ERROR 05-21 12:24:16 [registry.py:362] ImportError: /opt/conda/lib/python3.11/site-packages/flash_attn_2_cuda.cpython-311-x86_64-linux-gnu.so: undefined symbol: _ZN3c105ErrorC2ENS_14SourceLocationESs

ValueError: Model architectures ['FalconH1ForCausalLM'] failed to be inspected.
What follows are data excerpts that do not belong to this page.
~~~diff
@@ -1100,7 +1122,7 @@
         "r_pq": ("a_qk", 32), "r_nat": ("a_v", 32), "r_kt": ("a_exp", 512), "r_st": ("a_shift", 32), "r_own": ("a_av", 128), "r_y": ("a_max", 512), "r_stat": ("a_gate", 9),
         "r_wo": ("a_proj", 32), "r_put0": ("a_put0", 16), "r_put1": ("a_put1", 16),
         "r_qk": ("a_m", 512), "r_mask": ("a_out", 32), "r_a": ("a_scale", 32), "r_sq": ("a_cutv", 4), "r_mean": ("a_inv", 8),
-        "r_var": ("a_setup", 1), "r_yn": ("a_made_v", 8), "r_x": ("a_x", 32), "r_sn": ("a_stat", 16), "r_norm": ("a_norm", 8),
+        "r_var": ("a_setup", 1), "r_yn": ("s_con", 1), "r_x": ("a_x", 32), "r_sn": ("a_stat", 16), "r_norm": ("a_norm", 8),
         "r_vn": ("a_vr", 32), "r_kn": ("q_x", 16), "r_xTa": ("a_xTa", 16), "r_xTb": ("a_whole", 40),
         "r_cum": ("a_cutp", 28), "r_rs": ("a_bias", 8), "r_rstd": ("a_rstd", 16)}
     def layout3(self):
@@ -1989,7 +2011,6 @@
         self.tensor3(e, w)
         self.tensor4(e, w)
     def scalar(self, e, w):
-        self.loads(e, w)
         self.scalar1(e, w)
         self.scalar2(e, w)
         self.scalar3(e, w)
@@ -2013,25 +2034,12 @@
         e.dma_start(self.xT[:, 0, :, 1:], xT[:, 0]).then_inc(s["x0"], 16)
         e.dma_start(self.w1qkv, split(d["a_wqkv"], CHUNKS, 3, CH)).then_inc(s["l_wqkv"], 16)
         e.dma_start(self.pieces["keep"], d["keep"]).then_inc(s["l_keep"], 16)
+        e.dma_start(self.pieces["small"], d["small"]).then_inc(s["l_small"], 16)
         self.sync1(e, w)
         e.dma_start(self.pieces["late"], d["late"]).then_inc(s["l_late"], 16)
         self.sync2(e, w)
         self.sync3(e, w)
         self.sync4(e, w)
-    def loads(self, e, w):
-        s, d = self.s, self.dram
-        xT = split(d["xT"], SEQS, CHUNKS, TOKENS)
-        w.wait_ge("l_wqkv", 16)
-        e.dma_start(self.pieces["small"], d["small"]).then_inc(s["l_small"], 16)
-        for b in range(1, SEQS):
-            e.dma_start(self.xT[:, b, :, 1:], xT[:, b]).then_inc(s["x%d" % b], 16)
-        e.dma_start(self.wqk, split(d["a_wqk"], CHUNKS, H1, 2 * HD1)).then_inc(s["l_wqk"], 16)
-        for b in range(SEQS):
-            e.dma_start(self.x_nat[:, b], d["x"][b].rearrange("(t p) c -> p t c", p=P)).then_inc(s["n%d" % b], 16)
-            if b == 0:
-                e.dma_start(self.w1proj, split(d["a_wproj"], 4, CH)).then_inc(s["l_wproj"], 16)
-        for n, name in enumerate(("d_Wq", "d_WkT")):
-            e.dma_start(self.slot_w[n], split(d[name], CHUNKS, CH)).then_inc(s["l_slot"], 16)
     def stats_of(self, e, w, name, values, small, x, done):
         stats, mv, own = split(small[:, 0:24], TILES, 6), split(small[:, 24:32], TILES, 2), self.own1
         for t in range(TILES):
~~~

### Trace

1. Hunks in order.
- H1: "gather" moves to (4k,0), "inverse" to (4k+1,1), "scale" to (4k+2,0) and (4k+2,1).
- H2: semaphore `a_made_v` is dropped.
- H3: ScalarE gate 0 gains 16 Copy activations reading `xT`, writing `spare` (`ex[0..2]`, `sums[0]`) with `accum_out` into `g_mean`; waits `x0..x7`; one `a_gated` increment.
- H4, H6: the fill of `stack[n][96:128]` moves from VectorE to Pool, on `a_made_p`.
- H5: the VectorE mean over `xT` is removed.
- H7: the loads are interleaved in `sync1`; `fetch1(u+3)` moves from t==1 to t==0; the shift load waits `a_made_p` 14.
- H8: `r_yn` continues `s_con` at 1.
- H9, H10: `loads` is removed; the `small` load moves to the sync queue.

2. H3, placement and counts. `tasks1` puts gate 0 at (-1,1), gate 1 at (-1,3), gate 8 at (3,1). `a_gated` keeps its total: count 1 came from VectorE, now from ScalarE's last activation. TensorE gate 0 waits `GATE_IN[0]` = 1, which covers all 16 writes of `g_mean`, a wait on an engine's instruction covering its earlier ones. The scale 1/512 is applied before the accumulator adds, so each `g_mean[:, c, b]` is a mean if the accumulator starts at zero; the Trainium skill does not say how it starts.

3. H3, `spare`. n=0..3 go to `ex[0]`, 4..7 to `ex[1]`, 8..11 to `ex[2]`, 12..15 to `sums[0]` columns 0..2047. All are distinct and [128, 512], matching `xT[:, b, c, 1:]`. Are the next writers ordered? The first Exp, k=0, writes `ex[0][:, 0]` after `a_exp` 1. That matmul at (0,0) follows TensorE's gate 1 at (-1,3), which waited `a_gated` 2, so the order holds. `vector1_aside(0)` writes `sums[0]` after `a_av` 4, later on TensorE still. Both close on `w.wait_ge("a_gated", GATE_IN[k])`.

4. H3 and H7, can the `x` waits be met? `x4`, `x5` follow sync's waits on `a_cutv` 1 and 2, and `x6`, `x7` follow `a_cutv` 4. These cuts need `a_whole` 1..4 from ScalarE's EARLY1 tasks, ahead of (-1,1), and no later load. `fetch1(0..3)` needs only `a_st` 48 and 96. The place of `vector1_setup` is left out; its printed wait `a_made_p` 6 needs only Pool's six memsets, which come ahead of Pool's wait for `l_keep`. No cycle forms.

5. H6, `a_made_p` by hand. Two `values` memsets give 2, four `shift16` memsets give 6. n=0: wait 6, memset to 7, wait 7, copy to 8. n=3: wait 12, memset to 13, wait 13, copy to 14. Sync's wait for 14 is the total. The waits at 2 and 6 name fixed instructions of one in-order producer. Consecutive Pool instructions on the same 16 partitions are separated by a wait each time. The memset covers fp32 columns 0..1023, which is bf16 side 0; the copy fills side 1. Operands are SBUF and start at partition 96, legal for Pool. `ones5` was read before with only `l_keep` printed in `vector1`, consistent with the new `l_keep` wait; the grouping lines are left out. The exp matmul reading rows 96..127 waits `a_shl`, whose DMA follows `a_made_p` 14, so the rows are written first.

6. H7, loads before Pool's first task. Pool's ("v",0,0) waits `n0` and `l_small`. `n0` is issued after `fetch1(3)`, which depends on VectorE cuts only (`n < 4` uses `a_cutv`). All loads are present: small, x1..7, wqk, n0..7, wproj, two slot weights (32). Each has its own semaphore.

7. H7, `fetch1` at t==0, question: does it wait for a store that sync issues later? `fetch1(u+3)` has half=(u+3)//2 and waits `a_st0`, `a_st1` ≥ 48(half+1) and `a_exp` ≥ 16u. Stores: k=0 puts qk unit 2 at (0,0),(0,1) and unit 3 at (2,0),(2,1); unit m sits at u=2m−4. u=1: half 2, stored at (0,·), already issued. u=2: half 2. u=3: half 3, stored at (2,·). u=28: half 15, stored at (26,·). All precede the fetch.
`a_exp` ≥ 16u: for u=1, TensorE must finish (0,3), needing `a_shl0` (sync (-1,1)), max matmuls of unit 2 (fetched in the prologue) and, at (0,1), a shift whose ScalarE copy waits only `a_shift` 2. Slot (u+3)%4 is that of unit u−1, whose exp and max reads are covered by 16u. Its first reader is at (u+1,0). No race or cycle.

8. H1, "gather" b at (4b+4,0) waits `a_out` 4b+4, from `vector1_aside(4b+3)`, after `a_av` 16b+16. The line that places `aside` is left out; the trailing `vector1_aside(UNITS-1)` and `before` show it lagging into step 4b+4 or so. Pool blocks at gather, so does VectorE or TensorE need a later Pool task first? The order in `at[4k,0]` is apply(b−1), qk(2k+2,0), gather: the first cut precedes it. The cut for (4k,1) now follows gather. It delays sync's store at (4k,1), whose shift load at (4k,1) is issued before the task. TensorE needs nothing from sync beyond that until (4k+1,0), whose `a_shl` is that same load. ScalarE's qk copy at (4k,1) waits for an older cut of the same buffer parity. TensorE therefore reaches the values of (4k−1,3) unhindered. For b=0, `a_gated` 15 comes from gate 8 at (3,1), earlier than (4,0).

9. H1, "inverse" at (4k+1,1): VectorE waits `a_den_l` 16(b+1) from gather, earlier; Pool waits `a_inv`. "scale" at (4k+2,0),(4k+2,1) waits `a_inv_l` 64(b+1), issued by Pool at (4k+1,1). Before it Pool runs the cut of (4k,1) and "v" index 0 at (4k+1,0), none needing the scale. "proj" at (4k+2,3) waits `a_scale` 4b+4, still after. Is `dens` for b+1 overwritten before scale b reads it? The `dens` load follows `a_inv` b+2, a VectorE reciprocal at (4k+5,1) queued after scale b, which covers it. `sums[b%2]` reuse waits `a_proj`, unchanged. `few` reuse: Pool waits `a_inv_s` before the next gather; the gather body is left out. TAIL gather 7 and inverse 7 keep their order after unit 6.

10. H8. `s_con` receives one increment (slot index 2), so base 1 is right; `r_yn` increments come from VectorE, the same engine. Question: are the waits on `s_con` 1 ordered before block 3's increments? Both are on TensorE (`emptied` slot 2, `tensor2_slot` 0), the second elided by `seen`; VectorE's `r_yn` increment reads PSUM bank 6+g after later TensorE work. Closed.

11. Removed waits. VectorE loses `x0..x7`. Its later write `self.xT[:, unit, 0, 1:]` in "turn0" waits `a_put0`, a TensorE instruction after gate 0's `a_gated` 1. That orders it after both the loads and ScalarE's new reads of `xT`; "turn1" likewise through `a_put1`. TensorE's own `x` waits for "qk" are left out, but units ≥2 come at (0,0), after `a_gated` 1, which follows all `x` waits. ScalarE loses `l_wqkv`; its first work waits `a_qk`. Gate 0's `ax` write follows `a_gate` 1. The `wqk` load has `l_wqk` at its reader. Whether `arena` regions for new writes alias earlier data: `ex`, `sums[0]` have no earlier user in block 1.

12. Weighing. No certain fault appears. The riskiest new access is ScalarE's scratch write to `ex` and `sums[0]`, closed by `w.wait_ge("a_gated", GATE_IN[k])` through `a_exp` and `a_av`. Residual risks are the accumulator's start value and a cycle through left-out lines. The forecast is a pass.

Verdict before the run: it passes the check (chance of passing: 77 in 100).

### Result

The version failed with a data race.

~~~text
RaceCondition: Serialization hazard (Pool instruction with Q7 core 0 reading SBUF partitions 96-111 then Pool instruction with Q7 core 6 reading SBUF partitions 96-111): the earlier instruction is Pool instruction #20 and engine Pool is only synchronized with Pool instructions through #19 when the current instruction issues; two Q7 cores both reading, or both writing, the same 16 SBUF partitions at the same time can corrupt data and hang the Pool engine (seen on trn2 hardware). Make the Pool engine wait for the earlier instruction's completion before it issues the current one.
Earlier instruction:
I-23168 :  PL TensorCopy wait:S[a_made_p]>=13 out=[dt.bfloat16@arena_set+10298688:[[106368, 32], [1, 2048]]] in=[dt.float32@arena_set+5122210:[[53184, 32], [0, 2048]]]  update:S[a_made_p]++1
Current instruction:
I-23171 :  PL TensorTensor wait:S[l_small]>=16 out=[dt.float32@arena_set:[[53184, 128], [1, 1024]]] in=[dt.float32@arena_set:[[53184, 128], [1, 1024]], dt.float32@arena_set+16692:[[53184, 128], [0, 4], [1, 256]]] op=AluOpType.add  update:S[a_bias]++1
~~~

Please check the logs for more details.

ybelkada

Technology Innovation Institute org 29 days ago

Hi @raghavgg
How did you install from source ?
Can you try to build vLLM following these instructions: https://docs.vllm.ai/en/latest/getting_started/installation/gpu.html#build-wheel-from-source

DhiyaEddine

Technology Innovation Institute org 29 days ago

This issue should be related to a mismatch between cuda version and torch version.

raghavgg

29 days ago

•

edited 29 days ago

okay,I will try setting up from a different pytorch docker and let you know

raghavgg

29 days ago

i updated all the packages and the model loaded but now i am getting

TypeError: prepare_mamba2_metadata() got an unexpected keyword argument 'input_ids'

DhiyaEddine

Technology Innovation Institute org 29 days ago

•

edited 29 days ago

Many Thanks @raghavgg

we raised a PR to fix that with another issue as well.

we checked locally and vllm generations are now good after the PR changes.